====================
Running the Pipeline
====================

.. _activate:

Activating the Pipeline
=======================

You must always ensure that the virtualenv that you installed into during the
:doc:`installation` is activated prior to running any portion of the pipeline.

You only have to do this if you have closed your terminal since the last time your
activated.

You need to specify the full path to the activate script such as

.. code-block:: bash

    $> . /path/to/puticr/puticr/bin/activate


You can read more about what virtualenv is `here <https://virtualenv.pypa.io/en/latest/>`_

To get help
===========

.. code-block:: bash

    puticr_cli -h 

If your fastq file has a `.fq.gz` extension, make sure to rename to `tissueName.*.fastq.gz` extension and it should be gzipped. 
The name of the fastq file does matter. For example, Brain.21423B_S1_R1_001.fastq.gz, Liver.21423L_S3_R1_001.fastq.gz, oocyte.5423B_S1_R1_001.fastq.gz, 
Brain.21424B_S5_R1_001.fastq.gz

General pipeline flowchart
==========================

.. image:: _static/images/flowchart.png

Usage Examples
==============

You must use  `TissueName`.*.fastq.gz``

Typical Usage with germ cell tissues such as kidney, liver, brain ...
---------------------------------------------------------------------

In this case, the goal is to find a region where the genome is methylated 50%. We will use the lower methylation cutoff of 0.3 and the upper cutoff 0.7.
Don't forget to store the `tissueName.*.fastq.gz` file under any directory name and pass to -f option. I suggest to store the raw data into separate folders.
One for somatic tissue fastq.gz  files and the other for gamet cells (oocyte and sperm). The pipleline only  support single end reads. 

.. code-block:: bash

    puticr_cli  -o outputDir1 -f testData/raw  -l 6 -c 12  -L 0.3 -U 0.7  --indexed=no --refGenome=hs_chr6.fa --refGenomeDir=testData/genome2/

Gamet cells (oocyte and sperm)
------------------------------

The goal is to find a region where the genome is methylated 100%

   .. code-block:: bash
           
       puticr_cli  -o outputDir2 -f testData/raw  -l 6 -c 12  -L 0.8 -U 1.0 --indexed=no --refGenome=hs_chr6.fa --refGenomeDir=testData/genome2/


To index your own genome and run the pipeline 
---------------------------------------------

Assuming you downlaoded and saved `hs38.fa` under `mygenome/genome3/`, you will turn on `indexed=yes`. Indexing a genome is a slower process, be petient. 

.. code-block:: bash

       puticr_cli  -o outputDir1 -f testData/raw  -l 6 -c 12  -L 0.3 -U 0.7  --indexed=yes --refGenome=hs38.fa --refGenomeDir=mygenome/genome3/


Then, the next time you run a different data or the same data. You don't need to re-index. This is a one time process unless you used different version of the genome.

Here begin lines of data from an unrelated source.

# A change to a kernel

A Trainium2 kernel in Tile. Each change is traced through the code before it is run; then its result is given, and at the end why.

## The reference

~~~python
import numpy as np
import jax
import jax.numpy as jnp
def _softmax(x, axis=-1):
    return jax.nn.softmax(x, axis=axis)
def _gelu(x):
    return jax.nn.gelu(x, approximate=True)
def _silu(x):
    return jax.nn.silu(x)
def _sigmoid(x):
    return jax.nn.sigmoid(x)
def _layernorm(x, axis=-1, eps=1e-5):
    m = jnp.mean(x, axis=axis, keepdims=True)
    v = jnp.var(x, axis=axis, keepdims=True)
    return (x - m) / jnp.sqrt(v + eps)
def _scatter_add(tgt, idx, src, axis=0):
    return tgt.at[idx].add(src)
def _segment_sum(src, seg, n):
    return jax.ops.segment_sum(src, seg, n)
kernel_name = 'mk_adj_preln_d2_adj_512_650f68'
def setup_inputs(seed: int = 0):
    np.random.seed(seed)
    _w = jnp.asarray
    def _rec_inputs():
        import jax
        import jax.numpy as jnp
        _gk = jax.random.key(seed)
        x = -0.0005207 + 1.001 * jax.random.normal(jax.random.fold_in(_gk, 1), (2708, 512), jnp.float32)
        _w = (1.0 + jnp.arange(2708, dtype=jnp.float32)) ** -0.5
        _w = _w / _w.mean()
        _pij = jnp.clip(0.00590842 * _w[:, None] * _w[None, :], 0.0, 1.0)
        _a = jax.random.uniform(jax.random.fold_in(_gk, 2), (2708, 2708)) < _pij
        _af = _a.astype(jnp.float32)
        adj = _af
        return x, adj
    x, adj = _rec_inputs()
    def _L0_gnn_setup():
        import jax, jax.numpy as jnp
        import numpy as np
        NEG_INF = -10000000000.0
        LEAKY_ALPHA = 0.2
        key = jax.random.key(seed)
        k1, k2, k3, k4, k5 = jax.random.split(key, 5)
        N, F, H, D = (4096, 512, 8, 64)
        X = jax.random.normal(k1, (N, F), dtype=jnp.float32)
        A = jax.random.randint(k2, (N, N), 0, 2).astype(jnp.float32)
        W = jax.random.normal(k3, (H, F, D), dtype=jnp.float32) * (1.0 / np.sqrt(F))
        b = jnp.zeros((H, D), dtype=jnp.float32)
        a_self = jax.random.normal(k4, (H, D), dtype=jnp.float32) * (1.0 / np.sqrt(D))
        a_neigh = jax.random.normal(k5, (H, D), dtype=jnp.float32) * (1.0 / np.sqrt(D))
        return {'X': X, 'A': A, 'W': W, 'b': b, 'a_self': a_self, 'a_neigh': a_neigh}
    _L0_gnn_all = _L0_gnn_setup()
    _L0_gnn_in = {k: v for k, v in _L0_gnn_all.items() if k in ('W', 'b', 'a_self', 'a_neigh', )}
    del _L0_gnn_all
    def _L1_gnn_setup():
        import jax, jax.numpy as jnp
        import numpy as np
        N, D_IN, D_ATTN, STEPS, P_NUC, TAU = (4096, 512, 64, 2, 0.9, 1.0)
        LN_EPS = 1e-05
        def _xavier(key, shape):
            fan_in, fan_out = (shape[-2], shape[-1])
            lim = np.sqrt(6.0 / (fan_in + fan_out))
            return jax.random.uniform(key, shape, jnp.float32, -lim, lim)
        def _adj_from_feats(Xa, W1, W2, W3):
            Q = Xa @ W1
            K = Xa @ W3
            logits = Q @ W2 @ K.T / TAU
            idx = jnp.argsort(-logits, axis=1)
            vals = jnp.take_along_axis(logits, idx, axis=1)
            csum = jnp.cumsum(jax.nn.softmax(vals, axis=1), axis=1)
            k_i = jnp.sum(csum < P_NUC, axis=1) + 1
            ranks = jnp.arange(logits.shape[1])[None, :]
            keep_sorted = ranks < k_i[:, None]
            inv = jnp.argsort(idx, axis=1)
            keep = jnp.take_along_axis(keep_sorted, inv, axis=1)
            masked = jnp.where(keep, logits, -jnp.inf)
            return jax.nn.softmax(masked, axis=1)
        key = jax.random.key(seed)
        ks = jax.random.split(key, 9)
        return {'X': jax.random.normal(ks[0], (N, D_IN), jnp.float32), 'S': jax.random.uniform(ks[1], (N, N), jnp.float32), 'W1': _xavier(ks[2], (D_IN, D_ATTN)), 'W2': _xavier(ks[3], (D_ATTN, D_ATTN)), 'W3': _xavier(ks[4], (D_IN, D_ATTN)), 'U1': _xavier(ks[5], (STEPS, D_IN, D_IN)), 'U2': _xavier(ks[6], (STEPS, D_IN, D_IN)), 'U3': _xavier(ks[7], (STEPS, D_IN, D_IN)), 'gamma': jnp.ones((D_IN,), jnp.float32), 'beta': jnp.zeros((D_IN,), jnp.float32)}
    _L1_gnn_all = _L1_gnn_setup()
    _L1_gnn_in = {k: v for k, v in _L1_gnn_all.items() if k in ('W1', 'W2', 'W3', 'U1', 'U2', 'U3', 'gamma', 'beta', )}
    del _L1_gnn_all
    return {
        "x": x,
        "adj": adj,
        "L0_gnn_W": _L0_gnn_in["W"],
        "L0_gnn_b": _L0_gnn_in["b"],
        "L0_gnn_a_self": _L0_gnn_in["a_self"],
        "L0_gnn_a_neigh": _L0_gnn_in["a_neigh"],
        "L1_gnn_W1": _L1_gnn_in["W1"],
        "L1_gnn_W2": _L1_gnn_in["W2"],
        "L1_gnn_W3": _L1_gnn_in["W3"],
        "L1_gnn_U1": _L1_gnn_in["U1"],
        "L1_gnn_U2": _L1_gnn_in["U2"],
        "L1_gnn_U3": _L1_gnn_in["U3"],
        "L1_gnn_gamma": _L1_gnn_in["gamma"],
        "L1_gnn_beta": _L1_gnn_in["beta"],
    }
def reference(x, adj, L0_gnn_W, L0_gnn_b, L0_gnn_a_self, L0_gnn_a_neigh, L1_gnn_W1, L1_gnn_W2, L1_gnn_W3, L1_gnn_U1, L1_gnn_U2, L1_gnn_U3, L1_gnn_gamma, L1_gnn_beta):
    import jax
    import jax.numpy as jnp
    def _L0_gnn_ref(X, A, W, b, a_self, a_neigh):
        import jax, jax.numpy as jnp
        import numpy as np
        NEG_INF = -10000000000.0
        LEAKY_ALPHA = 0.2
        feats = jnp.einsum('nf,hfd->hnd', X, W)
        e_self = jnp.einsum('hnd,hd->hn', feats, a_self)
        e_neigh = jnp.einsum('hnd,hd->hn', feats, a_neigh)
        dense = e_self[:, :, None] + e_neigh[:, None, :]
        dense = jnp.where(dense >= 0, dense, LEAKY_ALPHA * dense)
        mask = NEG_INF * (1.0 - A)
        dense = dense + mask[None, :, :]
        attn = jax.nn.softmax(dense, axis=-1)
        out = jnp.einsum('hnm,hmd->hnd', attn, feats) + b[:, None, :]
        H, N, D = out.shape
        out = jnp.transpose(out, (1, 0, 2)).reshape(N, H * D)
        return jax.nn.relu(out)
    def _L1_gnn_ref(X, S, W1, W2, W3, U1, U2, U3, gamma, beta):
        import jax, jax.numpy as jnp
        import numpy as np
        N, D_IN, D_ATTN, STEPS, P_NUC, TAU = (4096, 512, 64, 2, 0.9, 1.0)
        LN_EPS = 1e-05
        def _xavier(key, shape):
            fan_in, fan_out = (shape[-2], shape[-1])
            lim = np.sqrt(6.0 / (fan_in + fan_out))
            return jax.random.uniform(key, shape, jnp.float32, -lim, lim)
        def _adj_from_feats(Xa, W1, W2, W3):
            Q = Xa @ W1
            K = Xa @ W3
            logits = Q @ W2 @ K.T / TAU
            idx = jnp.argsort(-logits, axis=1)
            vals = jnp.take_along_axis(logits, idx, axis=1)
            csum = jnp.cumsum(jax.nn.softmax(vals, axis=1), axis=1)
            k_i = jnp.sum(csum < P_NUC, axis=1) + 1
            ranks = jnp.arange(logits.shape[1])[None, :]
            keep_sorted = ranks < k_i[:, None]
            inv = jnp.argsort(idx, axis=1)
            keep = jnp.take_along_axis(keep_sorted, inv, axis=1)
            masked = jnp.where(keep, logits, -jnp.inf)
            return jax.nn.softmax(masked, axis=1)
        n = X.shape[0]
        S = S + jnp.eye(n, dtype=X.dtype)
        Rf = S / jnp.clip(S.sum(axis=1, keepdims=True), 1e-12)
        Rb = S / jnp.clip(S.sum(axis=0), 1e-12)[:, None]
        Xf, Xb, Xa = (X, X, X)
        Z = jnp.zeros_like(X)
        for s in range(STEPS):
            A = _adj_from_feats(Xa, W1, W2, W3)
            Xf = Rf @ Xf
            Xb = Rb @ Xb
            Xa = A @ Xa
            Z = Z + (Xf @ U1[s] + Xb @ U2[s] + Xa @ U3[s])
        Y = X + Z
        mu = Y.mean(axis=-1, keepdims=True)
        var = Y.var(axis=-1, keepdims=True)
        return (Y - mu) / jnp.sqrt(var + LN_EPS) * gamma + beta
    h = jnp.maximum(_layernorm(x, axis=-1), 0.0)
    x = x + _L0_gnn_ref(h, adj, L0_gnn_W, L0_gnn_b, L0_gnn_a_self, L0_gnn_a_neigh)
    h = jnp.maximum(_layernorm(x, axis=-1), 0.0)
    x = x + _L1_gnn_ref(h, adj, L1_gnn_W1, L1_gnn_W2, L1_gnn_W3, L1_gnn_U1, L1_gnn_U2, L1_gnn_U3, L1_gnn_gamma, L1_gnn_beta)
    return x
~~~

Don't forget to change `--indexed=no`.

.. code-block:: bash
       
    puticr_cli  -o outputDir2 -f testData/raw  -l 6 -c 12  -L 0.8 -U 1.0 --indexed=no --refGenome=hs38.fa --refGenomeDir=mygenome/genome3/


Checking error logs
===================

If it fails then an error is reported that generally suggest where it failed by
checking the key files created at each stage. Most likely, the error occurs on the 
suggested stage or the stage before it. You will likely have to check the log files
to get an idea what went wrong and go from there.